One-degree change changed the world

It was 200 years ago that a one-degree drop in world temperatures caused massive upheaval in eastern  North America, parts of Europe and Asia. A series of volcanoes erupted in starting in 1812 topped off by the mother of eruptions in what is now Indonesia in 1815. After Mount Tambora blew its top there was so much ash in the atmosphere that it blocked the sun and wreaked havoc with weather patterns.

1816 was called The Year Without a Summer. In fact, world temperatures cooled for three years and an estimated 100,000 people died. Some people froze, there were widespread crop failures, floods, disease and migrations of people looking for better conditions.

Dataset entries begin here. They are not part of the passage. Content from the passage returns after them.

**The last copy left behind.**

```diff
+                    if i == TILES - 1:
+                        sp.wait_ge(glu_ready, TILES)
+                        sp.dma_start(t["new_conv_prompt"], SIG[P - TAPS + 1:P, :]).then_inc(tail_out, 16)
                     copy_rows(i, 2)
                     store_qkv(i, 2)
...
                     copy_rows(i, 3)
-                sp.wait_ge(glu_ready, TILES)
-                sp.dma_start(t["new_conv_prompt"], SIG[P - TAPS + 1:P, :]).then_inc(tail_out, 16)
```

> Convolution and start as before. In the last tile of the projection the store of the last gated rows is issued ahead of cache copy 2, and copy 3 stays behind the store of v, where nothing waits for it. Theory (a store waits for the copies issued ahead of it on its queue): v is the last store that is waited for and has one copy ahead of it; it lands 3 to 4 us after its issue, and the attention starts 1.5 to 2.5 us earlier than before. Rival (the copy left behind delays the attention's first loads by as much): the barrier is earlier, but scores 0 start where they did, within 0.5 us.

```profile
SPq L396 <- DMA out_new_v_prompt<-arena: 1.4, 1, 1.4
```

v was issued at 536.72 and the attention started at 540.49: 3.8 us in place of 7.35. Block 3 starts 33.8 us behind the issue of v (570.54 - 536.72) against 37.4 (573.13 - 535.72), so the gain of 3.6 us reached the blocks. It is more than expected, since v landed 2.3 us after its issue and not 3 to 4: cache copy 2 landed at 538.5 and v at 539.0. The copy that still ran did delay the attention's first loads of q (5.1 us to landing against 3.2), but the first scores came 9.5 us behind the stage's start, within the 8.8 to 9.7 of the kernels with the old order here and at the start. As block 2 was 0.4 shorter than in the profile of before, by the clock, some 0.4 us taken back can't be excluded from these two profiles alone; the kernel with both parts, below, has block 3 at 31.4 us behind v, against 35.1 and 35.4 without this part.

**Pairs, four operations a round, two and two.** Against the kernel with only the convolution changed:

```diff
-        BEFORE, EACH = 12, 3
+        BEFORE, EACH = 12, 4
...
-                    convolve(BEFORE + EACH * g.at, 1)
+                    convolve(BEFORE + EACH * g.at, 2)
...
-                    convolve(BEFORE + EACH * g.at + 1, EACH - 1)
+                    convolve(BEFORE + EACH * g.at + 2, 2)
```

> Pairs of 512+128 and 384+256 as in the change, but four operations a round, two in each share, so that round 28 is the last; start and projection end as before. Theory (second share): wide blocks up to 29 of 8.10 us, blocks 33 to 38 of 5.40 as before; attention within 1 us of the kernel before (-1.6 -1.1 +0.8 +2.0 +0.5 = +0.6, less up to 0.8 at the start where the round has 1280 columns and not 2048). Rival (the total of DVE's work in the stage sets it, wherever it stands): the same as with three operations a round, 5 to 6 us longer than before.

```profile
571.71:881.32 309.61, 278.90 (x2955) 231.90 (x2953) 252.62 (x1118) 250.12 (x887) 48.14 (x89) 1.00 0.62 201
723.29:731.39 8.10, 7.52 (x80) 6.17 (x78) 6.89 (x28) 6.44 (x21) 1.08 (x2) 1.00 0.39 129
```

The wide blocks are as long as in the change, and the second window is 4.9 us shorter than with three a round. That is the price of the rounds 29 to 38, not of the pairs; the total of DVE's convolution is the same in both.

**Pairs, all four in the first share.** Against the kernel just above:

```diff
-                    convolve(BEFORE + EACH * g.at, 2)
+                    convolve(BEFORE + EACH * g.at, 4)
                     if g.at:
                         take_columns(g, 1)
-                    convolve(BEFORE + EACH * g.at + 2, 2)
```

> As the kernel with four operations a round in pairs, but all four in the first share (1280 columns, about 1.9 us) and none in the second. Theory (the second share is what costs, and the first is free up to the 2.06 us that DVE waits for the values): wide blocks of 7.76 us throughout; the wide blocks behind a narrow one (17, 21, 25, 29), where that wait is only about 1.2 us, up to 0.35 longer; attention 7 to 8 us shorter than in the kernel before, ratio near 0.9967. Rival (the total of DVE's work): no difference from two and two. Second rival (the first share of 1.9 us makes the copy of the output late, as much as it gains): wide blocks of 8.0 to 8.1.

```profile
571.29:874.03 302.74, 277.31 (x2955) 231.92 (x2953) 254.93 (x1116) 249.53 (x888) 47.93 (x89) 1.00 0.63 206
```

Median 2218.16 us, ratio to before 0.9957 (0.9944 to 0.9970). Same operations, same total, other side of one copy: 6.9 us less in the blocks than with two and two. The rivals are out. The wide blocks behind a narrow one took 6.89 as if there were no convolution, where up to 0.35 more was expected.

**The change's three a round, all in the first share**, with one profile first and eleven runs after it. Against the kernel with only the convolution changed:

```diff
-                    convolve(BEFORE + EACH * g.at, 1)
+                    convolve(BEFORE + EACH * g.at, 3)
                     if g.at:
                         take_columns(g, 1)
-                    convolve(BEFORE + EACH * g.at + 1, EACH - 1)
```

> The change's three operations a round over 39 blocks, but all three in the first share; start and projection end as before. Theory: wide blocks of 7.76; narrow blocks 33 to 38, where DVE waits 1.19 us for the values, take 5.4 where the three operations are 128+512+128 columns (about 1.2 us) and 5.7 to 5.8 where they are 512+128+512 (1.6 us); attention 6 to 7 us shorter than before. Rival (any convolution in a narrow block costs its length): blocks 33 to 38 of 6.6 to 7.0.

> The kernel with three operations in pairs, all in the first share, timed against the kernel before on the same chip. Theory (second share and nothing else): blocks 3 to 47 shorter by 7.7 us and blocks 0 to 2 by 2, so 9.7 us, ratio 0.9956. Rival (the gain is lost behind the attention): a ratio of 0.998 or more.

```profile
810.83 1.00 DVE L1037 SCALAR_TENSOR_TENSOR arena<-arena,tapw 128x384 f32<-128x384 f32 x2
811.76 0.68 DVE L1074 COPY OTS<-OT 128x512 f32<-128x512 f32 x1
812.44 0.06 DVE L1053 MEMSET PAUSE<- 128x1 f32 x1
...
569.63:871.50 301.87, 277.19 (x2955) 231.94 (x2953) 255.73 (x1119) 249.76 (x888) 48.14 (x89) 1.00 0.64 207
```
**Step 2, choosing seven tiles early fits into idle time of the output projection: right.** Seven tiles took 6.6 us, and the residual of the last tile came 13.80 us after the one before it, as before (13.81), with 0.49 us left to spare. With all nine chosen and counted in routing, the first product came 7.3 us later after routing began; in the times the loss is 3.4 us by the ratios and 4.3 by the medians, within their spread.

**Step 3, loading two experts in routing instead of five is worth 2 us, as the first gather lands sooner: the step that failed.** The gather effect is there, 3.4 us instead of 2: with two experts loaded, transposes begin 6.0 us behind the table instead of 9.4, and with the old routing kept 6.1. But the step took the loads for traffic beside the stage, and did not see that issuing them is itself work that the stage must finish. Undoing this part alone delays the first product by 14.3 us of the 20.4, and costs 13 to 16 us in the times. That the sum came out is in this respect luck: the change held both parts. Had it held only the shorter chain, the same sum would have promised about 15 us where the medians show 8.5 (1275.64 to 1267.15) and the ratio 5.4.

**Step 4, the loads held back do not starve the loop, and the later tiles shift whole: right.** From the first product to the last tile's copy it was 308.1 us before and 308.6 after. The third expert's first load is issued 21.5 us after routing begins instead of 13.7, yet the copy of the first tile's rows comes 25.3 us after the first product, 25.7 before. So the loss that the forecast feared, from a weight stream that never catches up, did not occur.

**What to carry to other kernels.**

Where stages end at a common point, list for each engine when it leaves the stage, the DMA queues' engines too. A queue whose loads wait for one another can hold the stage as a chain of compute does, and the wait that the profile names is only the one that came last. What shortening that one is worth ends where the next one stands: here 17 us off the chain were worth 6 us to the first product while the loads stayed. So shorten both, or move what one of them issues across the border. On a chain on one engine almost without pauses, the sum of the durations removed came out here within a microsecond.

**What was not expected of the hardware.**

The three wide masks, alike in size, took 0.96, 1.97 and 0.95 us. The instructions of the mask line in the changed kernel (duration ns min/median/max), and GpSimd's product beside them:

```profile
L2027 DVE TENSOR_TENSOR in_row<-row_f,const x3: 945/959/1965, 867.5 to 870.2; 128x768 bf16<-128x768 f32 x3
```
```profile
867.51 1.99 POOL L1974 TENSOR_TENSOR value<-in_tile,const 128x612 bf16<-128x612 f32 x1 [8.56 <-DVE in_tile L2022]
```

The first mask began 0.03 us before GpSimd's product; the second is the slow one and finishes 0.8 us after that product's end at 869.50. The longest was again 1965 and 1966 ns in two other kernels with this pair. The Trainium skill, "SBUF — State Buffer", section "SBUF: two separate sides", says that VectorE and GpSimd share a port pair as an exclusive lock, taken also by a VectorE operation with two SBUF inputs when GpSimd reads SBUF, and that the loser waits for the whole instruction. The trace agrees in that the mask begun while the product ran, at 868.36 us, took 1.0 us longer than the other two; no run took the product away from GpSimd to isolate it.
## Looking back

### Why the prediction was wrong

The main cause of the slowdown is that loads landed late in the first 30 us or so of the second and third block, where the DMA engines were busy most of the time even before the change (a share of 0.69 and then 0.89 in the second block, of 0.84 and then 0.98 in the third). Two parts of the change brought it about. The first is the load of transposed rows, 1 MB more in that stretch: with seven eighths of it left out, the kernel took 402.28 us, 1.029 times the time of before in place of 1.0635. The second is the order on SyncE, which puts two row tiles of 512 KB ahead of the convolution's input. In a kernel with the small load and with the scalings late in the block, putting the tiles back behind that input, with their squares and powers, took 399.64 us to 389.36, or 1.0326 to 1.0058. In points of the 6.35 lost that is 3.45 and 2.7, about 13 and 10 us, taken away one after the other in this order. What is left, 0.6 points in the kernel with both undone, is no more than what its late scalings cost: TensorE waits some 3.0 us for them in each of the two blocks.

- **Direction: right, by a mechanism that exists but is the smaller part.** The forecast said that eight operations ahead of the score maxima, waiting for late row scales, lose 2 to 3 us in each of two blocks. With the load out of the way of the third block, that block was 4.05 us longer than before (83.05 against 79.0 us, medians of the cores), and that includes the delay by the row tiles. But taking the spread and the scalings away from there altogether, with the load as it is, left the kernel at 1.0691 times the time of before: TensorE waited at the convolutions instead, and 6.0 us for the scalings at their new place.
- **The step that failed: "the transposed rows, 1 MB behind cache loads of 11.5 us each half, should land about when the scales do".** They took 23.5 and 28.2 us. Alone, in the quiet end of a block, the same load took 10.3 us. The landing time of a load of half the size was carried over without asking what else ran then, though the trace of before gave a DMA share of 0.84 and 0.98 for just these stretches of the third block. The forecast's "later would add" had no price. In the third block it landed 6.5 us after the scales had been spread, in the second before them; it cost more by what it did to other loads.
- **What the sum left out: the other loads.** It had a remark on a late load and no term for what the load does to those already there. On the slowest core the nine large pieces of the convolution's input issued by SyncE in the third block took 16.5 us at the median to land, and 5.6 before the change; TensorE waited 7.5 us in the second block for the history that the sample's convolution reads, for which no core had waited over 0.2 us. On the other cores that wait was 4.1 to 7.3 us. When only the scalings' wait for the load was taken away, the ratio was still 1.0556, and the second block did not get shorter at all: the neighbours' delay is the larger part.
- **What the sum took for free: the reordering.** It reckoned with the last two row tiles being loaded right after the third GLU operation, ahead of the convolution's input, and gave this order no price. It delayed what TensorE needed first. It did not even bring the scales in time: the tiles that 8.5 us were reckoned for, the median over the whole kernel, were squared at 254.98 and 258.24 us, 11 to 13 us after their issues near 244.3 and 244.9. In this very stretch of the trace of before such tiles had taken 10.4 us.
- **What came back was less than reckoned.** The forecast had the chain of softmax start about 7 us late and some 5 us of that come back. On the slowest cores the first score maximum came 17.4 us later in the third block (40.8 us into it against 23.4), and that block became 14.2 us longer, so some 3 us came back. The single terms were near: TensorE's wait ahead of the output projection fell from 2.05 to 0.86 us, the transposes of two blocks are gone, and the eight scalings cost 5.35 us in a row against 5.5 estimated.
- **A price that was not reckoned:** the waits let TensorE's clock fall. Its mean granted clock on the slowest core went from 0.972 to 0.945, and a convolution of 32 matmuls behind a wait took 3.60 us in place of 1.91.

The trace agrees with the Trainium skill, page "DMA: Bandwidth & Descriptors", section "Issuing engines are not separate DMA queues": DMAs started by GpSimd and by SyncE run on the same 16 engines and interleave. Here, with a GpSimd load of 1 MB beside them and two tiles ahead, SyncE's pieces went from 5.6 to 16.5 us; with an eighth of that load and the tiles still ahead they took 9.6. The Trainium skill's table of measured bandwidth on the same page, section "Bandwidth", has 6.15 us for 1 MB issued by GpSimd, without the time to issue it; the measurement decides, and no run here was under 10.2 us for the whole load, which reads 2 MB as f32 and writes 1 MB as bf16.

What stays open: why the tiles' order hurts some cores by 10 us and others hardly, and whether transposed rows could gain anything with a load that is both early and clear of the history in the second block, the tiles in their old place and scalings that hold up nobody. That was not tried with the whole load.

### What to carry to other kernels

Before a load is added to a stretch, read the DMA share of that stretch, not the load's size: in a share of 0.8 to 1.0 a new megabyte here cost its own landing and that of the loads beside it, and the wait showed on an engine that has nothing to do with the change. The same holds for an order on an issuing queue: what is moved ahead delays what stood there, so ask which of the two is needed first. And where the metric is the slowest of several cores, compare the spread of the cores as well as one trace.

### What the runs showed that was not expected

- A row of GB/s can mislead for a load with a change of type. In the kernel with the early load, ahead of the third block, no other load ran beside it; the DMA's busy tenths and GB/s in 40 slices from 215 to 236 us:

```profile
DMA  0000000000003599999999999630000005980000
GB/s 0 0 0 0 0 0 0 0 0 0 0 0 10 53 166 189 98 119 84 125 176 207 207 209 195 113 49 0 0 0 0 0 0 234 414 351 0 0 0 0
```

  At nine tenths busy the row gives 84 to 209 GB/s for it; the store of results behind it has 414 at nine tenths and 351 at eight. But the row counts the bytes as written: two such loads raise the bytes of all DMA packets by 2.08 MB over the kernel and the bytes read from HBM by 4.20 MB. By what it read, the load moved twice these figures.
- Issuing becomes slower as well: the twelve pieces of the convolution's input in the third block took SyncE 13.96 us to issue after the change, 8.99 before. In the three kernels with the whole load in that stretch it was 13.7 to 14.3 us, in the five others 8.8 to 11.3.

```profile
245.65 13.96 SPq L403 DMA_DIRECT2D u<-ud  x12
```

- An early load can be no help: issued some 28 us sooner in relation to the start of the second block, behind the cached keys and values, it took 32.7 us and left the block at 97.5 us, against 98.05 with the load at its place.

If a one degree drop in the world temperature caused so much upheaval 200 years ago, meteorologist Jim Abraham is nervous about the current one degree increase and the continuing rise.
If a one degree drop in the world temperature caused so much upheaval 200 years ago, meteorologist Jim Abraham is nervous about the current one degree increase and the continuing rise.

Meteorologist is nervous

“I get nervous,” said Abraham. “When you think of one degree on average cooling (and) what it did to the global climate and the impact. We’re already more than a degree warmer on average because of climate change and the projection certainly going to two if not higher degrees of warming associated with the greenhouse gases in the atmosphere…

“You think of the impacts, you know the extreme weather on floods, droughts, potentially stronger storms and the like. It really does make me nervous.”